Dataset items
[Start of Attachment]

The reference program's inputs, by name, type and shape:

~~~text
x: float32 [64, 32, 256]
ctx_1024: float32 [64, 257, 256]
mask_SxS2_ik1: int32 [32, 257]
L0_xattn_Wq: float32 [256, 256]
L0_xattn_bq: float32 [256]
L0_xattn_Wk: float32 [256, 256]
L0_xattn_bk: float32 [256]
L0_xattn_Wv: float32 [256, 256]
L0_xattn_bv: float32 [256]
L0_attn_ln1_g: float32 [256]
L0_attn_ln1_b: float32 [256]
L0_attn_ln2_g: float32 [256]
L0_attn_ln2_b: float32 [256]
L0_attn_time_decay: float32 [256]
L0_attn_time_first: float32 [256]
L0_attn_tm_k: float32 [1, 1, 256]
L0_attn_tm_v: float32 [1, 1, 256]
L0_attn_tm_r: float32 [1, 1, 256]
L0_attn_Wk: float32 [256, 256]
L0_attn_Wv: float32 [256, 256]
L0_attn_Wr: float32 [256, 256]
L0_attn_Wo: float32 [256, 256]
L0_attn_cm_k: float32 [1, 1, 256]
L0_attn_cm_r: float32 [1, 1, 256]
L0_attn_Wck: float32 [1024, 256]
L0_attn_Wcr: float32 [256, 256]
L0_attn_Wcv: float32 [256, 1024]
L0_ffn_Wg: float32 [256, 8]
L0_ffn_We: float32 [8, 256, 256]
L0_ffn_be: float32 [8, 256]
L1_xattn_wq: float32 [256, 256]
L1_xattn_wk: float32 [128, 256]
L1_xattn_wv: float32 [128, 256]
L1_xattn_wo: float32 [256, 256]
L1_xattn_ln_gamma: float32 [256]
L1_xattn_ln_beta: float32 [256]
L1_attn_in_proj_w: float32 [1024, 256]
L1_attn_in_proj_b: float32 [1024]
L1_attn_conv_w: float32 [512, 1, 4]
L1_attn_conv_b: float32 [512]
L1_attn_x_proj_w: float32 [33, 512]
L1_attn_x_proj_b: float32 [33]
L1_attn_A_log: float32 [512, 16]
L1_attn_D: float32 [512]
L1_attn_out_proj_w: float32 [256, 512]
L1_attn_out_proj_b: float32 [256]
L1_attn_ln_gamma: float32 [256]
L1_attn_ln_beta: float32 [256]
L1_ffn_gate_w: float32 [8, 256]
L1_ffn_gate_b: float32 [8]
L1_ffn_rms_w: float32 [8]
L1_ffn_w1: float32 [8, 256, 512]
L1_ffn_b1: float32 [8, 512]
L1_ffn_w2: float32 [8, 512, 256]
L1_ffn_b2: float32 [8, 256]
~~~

[End of Attachment]

* [Problem]
The full set of entries above should be given again exactly.

* [Written answer]
The reference program's inputs, by name, type and shape:

~~~text
x: float32 [64, 32, 256]
ctx_1024: float32 [64, 257, 256]
mask_SxS2_ik1: int32 [32, 257]
L0_xattn_Wq: float32 [256, 256]
L0_xattn_bq: float32 [256]
L0_xattn_Wk: float32 [256, 256]
L0_xattn_bk: float32 [256]
L0_xattn_Wv: float32 [256, 256]
L0_xattn_bv: float32 [256]
L0_attn_ln1_g: float32 [256]
L0_attn_ln1_b: float32 [256]
L0_attn_ln2_g: float32 [256]
L0_attn_ln2_b: float32 [256]
L0_attn_time_decay: float32 [256]
L0_attn_time_first: float32 [256]
L0_attn_tm_k: float32 [1, 1, 256]
L0_attn_tm_v: float32 [1, 1, 256]
L0_attn_tm_r: float32 [1, 1, 256]
L0_attn_Wk: float32 [256, 256]
L0_attn_Wv: float32 [256, 256]
L0_attn_Wr: float32 [256, 256]
L0_attn_Wo: float32 [256, 256]
L0_attn_cm_k: float32 [1, 1, 256]
L0_attn_cm_r: float32 [1, 1, 256]
L0_attn_Wck: float32 [1024, 256]
L0_attn_Wcr: float32 [256, 256]
L0_attn_Wcv: float32 [256, 1024]
L0_ffn_Wg: float32 [256, 8]
L0_ffn_We: float32 [8, 256, 256]
L0_ffn_be: float32 [8, 256]
L1_xattn_wq: float32 [256, 256]
L1_xattn_wk: float32 [128, 256]
L1_xattn_wv: float32 [128, 256]
L1_xattn_wo: float32 [256, 256]
L1_xattn_ln_gamma: float32 [256]
L1_xattn_ln_beta: float32 [256]
L1_attn_in_proj_w: float32 [1024, 256]
L1_attn_in_proj_b: float32 [1024]
L1_attn_conv_w: float32 [512, 1, 4]
L1_attn_conv_b: float32 [512]
L1_attn_x_proj_w: float32 [33, 512]
L1_attn_x_proj_b: float32 [33]
L1_attn_A_log: float32 [512, 16]
L1_attn_D: float32 [512]
L1_attn_out_proj_w: float32 [256, 512]
L1_attn_out_proj_b: float32 [256]
L1_attn_ln_gamma: float32 [256]
L1_attn_ln_beta: float32 [256]
L1_ffn_gate_w: float32 [8, 256]
L1_ffn_gate_b: float32 [8]
L1_ffn_rms_w: float32 [8]
L1_ffn_w1: float32 [8, 256, 512]
L1_ffn_b1: float32 [8, 512]
L1_ffn_w2: float32 [8, 512, 256]
L1_ffn_b2: float32 [8, 256]
~~~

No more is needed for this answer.